As a curator and writer, Eloise Sweetman is invested in intimate and atmospheric experiences of exhibition-making. A common thread in her practice is deliberately engaging in hospitality and reconciling the responsibility of putting exhibitions, texts, talks, and events into the world. As such her practice intertwines the group exhibition format with a strong emphasis on event-based programming.

Projects and collaborations have been with Perth Institute of Contemporary Arts, Western Australia; Kunstlicht Journal of Visual Art and Culture, Amsterdam; Cookies, Amsterdam; Treignac Projet, Treignac; The Community, Paris; Kröller-Müller Museum, Otterlo; PUBLICS, Helsinki; MADA Gallery, Monash University Melbourne; A Tale of A Tub, Rotterdam; Stedelijk Museum, Amsterdam; De Appel, Amsterdam; Political Arts Initiative, Leiden; Casco – Institute for Art, Utrecht; Thai Pavilion, Venice Biennale, Venice; and Gallery VER, Bangkok.

In 2017, with artist Jason Hendrik Hansma, Sweetman founded Shimmer, an exhibition, events and online platform in the Port of Rotterdam. She is currently co-director with Hansma. Through Shimmer Press, she published Curatorial Feelings, a book on curating, co-edited with Jo-ey Tang. With curator Kris Dittel, she is co-host of I Hope This Message Finds You Well, a podcast on curating, where they interview curators from around the world on the nature of curating.

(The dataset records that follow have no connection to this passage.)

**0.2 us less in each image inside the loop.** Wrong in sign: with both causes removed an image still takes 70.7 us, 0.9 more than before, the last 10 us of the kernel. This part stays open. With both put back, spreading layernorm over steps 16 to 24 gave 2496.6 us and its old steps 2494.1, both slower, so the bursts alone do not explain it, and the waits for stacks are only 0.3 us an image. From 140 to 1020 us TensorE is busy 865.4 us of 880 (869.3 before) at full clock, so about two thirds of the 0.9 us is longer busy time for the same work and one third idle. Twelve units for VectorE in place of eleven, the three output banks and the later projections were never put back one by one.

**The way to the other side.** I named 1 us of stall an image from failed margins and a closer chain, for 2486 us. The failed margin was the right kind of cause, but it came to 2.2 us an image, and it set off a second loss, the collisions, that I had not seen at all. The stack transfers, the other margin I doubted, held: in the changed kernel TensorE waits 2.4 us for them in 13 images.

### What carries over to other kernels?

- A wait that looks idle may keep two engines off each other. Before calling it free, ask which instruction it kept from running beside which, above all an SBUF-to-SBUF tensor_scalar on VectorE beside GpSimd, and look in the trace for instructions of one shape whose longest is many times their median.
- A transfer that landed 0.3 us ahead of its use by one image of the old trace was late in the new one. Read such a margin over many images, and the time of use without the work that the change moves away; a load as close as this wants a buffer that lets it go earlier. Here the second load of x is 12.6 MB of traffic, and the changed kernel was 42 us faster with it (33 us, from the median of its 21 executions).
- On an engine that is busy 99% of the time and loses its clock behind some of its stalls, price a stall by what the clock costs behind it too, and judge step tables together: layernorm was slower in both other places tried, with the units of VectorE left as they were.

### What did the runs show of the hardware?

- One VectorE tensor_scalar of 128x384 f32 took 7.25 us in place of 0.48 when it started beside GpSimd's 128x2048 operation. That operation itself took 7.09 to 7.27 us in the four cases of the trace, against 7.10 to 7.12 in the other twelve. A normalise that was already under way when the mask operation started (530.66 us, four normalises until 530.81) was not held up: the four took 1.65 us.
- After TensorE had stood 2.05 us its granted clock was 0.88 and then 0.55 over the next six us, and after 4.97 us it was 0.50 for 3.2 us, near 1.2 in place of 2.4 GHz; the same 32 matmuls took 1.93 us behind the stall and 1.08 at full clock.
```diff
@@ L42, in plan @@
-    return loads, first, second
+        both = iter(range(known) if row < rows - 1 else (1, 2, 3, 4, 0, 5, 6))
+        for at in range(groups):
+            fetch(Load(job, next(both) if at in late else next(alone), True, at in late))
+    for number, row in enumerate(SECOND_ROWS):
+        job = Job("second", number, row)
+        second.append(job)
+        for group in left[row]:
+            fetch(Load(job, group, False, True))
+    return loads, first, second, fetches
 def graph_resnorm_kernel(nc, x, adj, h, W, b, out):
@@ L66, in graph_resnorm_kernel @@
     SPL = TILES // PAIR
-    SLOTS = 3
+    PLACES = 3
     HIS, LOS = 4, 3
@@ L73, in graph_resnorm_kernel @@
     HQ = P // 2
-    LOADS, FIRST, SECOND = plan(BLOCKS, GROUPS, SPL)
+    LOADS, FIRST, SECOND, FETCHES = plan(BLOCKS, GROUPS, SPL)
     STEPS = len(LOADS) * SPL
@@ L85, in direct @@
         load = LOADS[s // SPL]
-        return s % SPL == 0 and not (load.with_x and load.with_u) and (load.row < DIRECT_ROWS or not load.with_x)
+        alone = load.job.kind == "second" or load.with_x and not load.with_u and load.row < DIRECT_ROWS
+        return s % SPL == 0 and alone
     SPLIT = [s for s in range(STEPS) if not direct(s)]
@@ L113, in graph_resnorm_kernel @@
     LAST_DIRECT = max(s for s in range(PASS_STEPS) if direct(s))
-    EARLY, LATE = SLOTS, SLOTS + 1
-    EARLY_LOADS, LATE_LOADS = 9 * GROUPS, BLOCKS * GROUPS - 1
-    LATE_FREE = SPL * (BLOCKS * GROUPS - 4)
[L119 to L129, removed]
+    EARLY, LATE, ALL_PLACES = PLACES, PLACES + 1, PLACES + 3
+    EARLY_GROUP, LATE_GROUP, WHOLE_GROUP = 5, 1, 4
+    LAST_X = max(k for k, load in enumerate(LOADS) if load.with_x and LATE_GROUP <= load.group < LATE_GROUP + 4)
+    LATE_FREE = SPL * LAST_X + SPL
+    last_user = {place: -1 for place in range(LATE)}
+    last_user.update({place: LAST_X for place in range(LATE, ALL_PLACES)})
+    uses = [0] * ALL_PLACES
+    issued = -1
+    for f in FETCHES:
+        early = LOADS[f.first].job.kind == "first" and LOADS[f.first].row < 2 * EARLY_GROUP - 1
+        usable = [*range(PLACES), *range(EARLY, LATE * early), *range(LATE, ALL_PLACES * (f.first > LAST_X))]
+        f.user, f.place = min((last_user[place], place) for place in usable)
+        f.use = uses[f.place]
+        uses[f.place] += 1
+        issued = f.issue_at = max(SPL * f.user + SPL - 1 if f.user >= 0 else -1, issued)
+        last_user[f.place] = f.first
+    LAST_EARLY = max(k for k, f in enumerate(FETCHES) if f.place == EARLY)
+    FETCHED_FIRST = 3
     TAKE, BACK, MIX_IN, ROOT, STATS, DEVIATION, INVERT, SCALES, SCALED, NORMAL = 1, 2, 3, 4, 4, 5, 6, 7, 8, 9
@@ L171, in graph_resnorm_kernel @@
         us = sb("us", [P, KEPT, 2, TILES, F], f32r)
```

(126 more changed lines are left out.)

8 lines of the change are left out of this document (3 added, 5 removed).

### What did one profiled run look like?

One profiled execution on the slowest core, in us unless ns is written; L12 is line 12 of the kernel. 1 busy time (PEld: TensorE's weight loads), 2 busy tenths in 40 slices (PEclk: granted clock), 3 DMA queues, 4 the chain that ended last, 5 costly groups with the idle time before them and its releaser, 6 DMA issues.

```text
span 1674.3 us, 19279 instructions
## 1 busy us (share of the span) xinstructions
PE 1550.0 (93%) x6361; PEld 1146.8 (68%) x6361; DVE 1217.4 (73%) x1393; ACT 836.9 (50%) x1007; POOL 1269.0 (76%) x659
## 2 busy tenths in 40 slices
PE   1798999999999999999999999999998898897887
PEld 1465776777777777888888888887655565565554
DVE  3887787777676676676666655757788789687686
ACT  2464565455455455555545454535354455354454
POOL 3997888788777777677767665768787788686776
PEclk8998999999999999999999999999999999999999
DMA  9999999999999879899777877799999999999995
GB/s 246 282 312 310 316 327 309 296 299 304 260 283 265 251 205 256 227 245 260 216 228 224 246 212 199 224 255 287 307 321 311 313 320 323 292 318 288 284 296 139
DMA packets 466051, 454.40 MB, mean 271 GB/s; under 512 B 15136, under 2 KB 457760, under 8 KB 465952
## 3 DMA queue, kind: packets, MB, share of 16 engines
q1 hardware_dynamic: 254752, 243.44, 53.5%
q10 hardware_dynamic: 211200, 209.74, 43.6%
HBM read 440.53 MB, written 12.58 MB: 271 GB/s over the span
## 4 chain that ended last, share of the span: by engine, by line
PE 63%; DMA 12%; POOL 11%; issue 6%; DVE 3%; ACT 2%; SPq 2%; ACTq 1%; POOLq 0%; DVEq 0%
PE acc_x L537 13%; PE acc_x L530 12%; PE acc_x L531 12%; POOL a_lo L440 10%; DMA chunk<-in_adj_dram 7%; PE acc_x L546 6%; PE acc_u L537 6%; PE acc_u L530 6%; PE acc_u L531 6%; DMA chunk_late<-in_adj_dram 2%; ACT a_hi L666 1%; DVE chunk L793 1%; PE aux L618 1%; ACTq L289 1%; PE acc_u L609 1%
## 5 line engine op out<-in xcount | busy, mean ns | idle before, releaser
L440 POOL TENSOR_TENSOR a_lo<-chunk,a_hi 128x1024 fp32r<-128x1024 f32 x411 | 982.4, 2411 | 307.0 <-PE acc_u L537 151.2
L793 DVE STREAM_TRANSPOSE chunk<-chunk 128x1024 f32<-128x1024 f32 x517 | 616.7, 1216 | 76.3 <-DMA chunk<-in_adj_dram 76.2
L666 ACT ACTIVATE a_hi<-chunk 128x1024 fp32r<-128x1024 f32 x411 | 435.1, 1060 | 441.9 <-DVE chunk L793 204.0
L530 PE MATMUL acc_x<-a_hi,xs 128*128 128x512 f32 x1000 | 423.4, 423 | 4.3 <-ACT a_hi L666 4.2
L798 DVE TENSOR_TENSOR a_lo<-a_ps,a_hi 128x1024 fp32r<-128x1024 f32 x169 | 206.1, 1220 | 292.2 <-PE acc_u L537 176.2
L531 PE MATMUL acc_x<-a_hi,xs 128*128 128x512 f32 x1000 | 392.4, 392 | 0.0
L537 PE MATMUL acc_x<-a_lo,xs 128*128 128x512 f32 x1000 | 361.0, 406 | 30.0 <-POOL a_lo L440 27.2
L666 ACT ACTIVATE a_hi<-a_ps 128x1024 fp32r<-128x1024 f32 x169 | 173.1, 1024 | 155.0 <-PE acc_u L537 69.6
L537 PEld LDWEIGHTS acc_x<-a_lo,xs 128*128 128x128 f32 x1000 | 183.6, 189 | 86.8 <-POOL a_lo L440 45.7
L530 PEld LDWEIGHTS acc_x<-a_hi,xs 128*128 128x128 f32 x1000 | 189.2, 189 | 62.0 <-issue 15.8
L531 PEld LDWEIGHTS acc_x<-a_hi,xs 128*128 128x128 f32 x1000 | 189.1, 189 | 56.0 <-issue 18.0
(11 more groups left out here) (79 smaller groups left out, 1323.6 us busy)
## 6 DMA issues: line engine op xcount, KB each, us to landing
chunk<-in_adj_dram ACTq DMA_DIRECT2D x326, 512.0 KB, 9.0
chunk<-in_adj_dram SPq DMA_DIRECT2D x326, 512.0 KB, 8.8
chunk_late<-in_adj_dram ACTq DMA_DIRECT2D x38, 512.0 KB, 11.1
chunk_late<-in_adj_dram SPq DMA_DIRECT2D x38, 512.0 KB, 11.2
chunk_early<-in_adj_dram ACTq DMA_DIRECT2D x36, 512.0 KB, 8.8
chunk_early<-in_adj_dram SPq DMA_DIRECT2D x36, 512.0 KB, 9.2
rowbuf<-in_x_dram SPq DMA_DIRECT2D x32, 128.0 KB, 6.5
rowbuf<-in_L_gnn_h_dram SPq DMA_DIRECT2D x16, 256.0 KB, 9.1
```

In 2016 and 2017, she was curator-in-resident at the post-academic research centre Van Eyck Academie in Maastricht. Sweetman has been a guest tutor at the Royal Academy of The Hague, University of Amsterdam, Piet Zwart Institute, Columbus College of Art and Design, and Monash University of Art and Design. Currently, she is a theory lecturer at the Gerrit Rietveld Academie, Amsterdam.

Sweetman has a Master of Fine Art, School of Missing Studies, Sandberg Institute, Amsterdam and a Master of Art in Arts Management, University of the Arts Utrecht and Open Universities London.